YOUR GOAL »
Please copy out every line of the listing below in which the word "XSLOTS" appears.

ENTRIES SHOWN »
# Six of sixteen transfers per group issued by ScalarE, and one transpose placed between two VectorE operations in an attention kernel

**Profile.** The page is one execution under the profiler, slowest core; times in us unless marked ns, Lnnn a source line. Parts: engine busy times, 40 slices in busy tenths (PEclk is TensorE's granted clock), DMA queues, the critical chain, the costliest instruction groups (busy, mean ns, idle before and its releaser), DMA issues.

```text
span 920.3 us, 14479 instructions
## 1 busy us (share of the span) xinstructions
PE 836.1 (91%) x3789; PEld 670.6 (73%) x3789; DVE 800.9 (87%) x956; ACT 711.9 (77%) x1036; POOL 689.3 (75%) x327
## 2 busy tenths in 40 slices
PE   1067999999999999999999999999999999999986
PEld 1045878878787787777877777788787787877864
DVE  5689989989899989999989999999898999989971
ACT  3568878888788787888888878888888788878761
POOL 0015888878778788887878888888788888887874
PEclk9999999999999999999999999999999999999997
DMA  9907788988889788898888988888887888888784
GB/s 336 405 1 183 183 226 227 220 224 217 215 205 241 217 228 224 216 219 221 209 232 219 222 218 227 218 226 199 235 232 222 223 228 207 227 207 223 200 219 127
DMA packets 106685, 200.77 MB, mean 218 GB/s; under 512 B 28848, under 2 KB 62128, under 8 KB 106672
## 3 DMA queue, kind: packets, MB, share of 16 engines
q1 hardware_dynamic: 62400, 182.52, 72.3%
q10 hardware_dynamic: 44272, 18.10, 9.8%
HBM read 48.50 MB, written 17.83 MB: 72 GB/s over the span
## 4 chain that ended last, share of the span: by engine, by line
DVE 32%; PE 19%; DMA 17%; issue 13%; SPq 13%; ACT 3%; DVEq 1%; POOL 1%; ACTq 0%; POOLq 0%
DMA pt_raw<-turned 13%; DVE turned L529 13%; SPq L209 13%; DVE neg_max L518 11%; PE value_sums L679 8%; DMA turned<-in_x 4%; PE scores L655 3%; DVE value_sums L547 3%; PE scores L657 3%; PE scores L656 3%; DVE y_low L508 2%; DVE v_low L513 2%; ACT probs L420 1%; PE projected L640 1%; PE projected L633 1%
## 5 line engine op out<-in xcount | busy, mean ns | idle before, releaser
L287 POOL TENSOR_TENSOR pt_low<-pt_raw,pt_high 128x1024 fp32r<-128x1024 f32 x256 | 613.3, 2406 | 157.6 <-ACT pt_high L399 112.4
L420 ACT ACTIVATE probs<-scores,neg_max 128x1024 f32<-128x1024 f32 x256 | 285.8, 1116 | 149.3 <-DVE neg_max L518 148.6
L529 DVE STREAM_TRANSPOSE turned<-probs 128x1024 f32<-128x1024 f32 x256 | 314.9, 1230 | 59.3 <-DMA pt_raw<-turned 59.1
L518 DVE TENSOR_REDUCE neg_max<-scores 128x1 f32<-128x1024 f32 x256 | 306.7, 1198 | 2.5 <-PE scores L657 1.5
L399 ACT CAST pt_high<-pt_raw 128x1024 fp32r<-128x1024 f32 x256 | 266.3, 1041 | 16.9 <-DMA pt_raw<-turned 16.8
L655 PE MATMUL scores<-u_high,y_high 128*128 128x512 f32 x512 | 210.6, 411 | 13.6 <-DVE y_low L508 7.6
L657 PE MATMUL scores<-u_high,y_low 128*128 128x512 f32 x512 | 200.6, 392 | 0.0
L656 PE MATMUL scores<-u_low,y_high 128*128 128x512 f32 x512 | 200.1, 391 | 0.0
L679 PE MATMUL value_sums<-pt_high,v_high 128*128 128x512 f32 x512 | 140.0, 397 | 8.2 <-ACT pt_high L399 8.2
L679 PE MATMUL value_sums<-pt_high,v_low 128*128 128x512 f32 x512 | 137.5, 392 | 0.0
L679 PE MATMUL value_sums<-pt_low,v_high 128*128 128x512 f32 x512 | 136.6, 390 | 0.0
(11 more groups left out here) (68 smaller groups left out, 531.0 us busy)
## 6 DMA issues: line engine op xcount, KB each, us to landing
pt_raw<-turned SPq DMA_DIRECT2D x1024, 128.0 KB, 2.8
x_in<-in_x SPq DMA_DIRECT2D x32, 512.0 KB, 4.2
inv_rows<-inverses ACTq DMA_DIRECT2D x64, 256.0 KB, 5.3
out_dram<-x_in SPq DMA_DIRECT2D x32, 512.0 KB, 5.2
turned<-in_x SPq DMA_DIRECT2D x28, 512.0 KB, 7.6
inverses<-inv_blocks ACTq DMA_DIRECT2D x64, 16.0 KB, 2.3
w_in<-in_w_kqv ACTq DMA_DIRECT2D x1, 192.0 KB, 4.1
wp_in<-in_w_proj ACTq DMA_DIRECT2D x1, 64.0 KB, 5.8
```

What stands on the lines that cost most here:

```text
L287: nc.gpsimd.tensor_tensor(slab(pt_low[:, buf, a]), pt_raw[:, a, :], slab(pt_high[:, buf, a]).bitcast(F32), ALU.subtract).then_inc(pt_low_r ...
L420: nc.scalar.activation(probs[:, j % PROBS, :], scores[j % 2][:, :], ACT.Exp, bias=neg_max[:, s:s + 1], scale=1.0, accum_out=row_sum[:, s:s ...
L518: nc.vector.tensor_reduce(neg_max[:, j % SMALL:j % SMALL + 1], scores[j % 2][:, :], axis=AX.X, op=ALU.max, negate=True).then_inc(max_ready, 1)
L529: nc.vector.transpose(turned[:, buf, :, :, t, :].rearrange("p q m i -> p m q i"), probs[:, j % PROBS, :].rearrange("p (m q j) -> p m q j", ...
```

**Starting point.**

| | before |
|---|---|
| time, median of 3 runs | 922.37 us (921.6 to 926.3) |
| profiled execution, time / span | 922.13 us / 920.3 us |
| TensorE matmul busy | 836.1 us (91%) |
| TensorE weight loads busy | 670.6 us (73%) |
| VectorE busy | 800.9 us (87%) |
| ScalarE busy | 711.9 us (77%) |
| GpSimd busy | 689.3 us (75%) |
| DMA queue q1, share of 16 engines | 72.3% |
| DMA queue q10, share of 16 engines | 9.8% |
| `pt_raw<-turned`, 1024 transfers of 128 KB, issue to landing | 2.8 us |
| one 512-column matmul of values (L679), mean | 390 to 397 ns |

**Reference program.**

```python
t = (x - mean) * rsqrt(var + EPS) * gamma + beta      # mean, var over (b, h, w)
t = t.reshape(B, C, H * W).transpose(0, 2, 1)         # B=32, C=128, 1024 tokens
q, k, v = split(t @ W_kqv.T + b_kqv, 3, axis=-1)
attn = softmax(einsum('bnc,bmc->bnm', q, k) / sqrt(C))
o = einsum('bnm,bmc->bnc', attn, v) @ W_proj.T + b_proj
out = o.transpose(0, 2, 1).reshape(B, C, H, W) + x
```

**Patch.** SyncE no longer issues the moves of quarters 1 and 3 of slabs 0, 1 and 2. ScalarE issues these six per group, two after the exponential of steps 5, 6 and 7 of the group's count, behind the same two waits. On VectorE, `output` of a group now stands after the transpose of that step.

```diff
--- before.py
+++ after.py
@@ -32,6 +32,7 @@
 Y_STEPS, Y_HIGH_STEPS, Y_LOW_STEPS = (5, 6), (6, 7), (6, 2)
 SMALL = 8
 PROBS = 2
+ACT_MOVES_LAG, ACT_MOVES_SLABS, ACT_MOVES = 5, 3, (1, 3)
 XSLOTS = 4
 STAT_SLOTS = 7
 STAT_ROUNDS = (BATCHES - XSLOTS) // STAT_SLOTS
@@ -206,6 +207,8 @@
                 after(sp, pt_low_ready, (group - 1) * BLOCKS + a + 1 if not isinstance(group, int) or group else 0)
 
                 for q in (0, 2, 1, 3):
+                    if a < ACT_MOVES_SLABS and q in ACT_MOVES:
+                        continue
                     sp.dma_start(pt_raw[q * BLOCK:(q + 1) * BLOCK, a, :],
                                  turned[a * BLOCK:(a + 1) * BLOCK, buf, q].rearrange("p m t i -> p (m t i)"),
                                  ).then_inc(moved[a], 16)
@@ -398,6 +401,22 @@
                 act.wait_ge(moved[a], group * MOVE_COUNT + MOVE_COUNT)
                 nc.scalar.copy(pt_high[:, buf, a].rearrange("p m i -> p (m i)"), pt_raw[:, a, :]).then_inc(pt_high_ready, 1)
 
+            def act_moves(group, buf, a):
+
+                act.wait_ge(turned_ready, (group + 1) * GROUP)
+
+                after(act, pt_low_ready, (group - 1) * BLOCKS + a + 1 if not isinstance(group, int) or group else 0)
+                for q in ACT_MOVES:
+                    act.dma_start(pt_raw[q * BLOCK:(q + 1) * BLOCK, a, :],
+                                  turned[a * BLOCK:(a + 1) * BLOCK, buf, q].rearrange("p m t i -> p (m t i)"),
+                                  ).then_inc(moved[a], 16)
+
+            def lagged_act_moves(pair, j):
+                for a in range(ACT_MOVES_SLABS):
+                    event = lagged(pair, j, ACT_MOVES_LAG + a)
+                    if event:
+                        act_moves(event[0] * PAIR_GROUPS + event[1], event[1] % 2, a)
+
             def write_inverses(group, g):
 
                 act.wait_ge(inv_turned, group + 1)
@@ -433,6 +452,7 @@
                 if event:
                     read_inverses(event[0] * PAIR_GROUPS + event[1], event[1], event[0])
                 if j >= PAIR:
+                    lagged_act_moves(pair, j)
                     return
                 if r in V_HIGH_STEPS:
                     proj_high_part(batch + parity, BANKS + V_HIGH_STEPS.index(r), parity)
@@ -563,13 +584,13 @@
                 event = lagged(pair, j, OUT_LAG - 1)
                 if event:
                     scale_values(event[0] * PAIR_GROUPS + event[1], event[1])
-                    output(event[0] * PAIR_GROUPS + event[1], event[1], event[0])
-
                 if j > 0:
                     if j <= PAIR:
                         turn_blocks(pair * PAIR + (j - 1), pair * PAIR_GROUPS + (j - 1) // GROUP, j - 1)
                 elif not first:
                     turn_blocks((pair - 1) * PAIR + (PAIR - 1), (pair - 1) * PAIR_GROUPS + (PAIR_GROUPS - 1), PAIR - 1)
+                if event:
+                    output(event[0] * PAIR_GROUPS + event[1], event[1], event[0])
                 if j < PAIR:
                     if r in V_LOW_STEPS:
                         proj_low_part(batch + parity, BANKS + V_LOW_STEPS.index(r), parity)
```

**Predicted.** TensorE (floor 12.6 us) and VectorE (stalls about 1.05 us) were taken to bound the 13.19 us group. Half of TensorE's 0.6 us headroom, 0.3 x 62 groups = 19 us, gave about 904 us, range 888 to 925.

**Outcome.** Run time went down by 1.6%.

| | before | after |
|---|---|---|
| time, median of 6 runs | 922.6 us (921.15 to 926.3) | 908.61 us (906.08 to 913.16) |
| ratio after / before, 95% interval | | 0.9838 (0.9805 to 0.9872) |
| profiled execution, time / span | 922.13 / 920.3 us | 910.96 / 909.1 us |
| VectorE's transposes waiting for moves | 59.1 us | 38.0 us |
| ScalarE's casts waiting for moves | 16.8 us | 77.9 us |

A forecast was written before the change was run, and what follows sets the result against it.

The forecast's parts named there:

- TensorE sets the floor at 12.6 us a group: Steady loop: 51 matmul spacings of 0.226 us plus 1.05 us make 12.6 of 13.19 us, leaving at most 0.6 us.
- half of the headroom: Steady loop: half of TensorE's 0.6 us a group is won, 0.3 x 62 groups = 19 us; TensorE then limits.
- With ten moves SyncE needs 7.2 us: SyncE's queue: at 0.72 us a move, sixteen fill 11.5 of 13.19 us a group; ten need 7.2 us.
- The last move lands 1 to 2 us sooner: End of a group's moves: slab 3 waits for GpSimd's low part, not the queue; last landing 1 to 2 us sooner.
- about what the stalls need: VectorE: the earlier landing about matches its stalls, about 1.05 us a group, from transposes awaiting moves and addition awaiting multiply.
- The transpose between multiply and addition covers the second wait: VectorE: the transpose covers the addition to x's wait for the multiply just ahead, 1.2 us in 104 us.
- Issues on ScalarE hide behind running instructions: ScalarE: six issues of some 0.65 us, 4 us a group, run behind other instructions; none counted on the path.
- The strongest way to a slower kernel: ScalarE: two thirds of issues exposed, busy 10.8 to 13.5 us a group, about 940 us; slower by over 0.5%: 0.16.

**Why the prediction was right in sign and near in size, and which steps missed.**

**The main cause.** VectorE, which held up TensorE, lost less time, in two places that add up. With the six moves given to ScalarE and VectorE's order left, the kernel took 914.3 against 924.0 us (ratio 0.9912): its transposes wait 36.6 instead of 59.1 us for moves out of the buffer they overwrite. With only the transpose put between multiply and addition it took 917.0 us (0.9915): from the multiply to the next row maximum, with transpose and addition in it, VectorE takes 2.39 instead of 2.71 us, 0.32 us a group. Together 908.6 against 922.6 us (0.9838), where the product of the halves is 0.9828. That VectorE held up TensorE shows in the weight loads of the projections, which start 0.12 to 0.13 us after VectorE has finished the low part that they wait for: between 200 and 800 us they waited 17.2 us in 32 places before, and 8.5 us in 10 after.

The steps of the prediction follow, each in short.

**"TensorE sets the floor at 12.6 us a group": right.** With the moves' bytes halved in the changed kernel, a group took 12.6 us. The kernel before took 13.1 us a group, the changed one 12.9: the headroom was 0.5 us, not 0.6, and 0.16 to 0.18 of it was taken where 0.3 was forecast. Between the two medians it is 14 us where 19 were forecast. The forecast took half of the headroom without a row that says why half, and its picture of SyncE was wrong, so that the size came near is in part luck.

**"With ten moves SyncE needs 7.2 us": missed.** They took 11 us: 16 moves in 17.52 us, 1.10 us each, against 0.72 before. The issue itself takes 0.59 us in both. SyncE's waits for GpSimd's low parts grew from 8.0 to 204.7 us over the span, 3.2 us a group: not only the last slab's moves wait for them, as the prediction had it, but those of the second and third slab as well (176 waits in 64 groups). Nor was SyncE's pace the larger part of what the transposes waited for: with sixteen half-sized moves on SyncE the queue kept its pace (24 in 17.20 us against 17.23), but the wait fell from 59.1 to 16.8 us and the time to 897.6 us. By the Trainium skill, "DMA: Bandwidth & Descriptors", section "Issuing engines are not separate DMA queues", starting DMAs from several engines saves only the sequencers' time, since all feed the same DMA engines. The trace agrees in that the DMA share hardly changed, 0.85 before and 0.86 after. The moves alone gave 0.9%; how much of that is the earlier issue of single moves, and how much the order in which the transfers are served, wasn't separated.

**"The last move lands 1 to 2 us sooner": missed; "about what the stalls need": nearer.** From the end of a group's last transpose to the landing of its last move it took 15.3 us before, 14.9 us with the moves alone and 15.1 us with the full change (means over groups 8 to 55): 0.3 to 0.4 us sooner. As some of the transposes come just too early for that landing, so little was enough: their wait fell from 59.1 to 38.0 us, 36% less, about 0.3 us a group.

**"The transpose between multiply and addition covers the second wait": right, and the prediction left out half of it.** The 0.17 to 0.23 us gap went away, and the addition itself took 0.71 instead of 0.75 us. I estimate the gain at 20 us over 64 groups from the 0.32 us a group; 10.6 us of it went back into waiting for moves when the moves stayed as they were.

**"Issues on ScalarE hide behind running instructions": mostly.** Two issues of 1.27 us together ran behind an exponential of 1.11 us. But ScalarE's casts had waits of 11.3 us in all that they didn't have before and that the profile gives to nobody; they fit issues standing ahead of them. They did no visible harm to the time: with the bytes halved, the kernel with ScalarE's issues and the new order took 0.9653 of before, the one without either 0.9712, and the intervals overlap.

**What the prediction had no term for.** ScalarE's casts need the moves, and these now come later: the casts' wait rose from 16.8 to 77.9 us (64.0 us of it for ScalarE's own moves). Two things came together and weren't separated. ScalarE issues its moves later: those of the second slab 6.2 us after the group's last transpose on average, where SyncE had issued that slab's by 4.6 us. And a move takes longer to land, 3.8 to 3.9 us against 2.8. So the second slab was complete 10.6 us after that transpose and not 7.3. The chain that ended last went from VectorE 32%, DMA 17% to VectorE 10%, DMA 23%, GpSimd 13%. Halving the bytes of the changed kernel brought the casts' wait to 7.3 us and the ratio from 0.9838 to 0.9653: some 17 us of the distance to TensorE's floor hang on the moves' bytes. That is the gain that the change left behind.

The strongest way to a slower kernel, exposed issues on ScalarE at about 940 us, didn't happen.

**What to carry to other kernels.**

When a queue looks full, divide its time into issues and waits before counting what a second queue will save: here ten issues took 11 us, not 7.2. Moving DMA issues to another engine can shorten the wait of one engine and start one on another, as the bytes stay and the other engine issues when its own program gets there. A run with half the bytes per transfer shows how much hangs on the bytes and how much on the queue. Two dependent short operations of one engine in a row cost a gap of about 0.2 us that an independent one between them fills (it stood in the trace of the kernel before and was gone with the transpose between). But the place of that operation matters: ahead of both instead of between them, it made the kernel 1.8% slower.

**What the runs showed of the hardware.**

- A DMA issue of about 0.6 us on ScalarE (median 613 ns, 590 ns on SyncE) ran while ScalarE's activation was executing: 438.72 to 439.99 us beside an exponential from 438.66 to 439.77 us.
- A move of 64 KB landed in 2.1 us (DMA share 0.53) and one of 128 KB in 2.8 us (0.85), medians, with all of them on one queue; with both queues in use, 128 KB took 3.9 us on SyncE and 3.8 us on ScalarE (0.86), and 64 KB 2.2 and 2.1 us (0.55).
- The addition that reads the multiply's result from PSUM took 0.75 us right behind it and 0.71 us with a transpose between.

SOLVED EXERCISE »
 XSLOTS = 4
 STAT_ROUNDS = (BATCHES - XSLOTS) // STAT_SLOTS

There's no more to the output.